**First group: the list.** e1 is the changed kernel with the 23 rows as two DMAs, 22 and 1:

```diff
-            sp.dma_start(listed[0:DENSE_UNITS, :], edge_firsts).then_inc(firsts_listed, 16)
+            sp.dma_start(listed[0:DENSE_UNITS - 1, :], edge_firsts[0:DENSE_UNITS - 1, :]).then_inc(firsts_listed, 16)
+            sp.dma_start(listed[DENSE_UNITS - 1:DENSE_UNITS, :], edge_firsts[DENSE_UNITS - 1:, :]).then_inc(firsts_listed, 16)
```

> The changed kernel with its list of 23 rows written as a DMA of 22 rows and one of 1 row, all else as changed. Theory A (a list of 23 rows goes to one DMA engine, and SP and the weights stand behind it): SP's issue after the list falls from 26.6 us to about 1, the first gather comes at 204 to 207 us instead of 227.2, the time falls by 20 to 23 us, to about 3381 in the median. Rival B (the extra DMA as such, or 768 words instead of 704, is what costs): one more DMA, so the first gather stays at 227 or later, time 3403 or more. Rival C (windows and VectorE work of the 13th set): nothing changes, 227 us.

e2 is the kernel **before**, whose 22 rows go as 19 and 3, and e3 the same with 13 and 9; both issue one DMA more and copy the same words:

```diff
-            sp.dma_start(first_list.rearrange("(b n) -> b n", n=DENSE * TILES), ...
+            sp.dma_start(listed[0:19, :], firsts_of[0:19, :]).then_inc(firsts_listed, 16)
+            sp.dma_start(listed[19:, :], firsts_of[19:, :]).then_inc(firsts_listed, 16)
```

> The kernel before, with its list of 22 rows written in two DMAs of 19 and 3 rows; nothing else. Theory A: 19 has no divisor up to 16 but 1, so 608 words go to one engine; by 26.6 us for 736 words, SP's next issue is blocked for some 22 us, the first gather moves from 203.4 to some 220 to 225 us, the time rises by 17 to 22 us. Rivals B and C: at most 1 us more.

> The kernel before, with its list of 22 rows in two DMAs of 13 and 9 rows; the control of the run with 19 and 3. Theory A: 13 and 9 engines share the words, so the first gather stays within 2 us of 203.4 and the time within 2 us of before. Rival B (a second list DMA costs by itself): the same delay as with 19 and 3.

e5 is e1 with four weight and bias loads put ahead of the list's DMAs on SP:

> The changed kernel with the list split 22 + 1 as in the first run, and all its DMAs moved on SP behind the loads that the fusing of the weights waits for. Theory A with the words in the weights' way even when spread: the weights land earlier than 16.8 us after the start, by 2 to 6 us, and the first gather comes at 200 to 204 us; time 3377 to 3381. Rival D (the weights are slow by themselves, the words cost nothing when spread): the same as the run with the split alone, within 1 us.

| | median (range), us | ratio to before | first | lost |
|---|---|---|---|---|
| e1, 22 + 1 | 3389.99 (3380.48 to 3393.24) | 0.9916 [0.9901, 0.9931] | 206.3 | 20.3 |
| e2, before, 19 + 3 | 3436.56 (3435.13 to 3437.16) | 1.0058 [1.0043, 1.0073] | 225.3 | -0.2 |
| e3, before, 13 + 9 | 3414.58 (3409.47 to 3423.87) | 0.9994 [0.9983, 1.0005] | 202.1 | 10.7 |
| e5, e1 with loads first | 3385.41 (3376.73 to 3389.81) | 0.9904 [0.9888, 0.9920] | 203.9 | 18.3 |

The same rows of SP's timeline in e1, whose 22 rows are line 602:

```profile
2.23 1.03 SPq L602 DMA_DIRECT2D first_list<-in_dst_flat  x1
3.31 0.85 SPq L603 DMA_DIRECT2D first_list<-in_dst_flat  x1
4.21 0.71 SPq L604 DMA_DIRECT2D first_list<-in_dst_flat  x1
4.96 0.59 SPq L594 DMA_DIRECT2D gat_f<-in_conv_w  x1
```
◆ ◆ ◆ ◆
[WORK INSTRUCTIONS]
The lines above, starting at the one with "within 1 us." and ending at the one with "206.3 | 20.3 |", are the only ones to return, exactly as written.

[EXERCISE OUTPUT]
> The changed kernel with the list split 22 + 1 as in the first run, and all its DMAs moved on SP behind the loads that the fusing of the weights waits for. Theory A with the words in the weights' way even when spread: the weights land earlier than 16.8 us after the start, by 2 to 6 us, and the first gather comes at 200 to 204 us; time 3377 to 3381. Rival D (the weights are slow by themselves, the words cost nothing when spread): the same as the run with the split alone, within 1 us.

| | median (range), us | ratio to before | first | lost |
|---|---|---|---|---|
| e1, 22 + 1 | 3389.99 (3380.48 to 3393.24) | 0.9916 [0.9901, 0.9931] | 206.3 | 20.3 |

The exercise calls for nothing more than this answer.